IDS/IPS with Deep learning - A Pytorch implementation of a proof-of-concept Intrusion Detection and Prevention system
This repository is my implementation of a research paper about building Intrusion Detection Systems with Deep Learning. The main model used is a sparse autoencoder connected with a softmax classifier. The link to the actual paper is here: Link to paper
The model I implemented with pytorch can be found in the autoencoder.py file.
Here's the structure of the neural network:
The other models used contains a Random Forest model, a Logistic Regression Model and a ID3 Decision Tree.
In this project, the ISCX dataset mimics a real life scenario where less than 10% of data regarding intrusions. Due to the data's highly imbalanced nature, I've decided to train each model by downsampling the data first. Whilst the downsampling decreases the accuracy slightly, it significantly increases precision and recall.
These are all testing metrics based on a 3/7 train test split. (Ranked according to best eval metrics)
| Model | Accuracy | Precision | Recall |
|---|---|---|---|
| ID3 Decision Tree | 99.74% | 99.80% | 99.74% |
| Random Forest | 98.05% | 97.45% | 98.05% |
| Sparse Autoencoder | 97.17% | N/A | N/A |
| Logistic Regression | 70.67% | 80.43% | 70.68% |
To run the program, simply install all required dependencies and run the app through
python3 main.py.
Note that all data run with this program must be first parsed through the CICFlowMeter.
Here's a sample flow of predicting network intrusion with the sparse autoencoder.
This repository contains the following:
- A python script that downloads the raw csv files needed for sampling.

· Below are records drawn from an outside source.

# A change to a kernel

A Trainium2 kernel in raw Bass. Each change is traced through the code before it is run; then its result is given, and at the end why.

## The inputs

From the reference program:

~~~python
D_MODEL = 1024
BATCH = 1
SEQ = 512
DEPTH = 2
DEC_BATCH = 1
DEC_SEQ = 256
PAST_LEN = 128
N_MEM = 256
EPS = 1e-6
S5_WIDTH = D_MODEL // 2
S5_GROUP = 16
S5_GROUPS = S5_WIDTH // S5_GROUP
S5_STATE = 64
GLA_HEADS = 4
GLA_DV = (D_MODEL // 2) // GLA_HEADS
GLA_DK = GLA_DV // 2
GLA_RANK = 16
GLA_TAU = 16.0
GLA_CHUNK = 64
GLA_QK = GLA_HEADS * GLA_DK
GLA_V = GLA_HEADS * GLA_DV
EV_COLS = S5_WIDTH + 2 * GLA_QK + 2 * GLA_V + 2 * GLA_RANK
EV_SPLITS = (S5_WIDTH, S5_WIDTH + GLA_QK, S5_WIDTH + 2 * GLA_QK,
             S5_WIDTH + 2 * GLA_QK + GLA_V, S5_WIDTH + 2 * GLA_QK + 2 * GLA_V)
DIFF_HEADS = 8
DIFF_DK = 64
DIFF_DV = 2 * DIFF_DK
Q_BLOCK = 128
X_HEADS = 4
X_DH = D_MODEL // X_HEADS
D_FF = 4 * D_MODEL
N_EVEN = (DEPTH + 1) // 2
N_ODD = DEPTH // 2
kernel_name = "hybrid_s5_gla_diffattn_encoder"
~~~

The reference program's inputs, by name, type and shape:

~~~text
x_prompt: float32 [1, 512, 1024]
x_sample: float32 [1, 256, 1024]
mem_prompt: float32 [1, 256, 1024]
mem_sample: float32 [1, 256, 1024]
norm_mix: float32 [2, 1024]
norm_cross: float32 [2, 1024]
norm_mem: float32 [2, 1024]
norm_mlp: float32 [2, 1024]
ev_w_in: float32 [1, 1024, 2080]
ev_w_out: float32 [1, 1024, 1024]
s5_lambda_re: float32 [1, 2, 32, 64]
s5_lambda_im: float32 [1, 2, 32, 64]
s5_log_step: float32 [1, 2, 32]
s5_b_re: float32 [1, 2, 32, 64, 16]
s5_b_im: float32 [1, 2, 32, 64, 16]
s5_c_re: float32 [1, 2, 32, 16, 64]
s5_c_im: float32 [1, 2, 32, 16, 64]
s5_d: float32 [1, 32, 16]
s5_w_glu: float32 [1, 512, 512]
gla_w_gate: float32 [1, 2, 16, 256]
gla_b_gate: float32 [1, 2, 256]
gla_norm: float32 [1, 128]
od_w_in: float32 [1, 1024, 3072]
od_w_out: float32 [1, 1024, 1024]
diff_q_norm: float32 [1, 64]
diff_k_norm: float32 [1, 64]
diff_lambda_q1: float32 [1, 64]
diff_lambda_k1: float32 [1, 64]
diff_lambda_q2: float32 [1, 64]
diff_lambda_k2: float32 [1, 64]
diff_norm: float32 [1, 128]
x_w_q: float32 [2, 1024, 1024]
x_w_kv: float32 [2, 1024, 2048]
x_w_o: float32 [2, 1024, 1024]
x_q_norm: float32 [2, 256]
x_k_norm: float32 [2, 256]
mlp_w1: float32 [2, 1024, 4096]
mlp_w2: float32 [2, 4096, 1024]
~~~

To download the data from ISCX, make sure you have python 3.x installed and run
python3 downloadData.py. Then, wait until it prompts that the download is complete. The total file size is around 887 mb and would take rather long...
- A Jupyter notebook that contains my proof of concept code for a deep learning framework that detects intrusions. It also contains everything from data wrangling to creating baseline models such as KMeans and an Autoencoder network.

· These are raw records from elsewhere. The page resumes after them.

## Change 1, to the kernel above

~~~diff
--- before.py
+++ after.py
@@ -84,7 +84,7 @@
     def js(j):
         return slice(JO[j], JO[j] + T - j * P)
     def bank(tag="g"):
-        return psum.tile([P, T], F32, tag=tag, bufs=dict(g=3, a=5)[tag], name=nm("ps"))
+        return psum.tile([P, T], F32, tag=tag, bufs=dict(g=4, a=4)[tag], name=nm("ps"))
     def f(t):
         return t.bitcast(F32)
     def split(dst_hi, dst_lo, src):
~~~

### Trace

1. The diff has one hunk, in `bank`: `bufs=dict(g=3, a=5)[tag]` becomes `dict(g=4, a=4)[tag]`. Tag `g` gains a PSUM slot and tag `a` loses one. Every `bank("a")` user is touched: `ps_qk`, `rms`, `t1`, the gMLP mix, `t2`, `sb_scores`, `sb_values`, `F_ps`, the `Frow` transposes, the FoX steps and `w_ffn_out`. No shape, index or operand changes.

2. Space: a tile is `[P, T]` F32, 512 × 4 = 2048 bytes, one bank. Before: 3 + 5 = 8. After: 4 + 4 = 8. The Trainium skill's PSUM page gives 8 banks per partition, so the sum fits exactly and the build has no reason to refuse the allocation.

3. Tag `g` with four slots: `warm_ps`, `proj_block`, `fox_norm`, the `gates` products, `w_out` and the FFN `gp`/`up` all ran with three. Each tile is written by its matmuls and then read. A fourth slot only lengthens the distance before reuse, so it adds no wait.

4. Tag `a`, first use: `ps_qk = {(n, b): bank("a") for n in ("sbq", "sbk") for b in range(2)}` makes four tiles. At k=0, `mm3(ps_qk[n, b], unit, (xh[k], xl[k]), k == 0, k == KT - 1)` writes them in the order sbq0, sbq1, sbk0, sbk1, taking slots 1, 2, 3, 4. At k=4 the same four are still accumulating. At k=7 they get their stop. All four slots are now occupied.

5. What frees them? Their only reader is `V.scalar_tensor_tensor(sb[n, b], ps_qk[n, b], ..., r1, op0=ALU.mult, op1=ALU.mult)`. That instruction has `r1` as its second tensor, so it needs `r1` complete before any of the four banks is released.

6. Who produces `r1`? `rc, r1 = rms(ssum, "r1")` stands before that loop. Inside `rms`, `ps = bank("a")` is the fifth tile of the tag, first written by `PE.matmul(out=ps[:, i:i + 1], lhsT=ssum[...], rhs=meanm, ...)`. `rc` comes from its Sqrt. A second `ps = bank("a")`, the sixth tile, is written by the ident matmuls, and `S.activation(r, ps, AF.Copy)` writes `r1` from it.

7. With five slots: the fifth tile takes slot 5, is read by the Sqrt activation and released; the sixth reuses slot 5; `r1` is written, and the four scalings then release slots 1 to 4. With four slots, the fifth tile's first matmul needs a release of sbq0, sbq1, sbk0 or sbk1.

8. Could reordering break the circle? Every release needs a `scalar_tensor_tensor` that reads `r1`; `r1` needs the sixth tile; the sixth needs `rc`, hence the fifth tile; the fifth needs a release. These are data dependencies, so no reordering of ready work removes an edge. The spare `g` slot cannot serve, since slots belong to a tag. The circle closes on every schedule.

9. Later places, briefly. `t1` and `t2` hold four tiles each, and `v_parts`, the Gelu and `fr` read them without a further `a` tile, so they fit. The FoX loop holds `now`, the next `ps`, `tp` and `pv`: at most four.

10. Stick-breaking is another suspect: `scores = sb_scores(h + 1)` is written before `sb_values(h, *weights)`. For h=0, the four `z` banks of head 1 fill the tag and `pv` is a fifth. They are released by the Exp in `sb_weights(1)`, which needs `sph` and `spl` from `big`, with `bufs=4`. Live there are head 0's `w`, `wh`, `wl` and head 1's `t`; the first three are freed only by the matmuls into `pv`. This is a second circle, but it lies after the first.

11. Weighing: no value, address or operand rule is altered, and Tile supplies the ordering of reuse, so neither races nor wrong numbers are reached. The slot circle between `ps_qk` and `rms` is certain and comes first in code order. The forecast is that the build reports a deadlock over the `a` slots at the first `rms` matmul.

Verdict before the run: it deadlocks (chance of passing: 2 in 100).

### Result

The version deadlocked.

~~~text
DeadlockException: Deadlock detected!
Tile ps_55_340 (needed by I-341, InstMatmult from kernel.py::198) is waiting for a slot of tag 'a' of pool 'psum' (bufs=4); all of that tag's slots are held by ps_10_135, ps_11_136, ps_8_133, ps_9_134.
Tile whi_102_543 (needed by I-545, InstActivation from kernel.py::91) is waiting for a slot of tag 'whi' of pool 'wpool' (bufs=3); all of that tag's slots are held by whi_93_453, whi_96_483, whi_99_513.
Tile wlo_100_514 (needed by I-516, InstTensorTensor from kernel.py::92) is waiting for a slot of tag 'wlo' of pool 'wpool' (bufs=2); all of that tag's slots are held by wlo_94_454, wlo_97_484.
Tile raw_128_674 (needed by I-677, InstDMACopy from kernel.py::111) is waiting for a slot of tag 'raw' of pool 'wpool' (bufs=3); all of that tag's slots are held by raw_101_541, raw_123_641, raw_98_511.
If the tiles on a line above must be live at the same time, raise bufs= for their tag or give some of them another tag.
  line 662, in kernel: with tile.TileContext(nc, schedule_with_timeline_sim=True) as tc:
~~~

To run the notebook above, have Anaconda installed and run
jupyter notebook POC.ipynbin the downloaded repository.
- A set of python scripts that walkthrough all the steps needed to build a model for prediction.
To ensure the data is compatible with the model, make sure to run the PCAP file through ISCX's CICFlowMeter. Then, simply run
python3 main.pyand the program will step you through the model building process.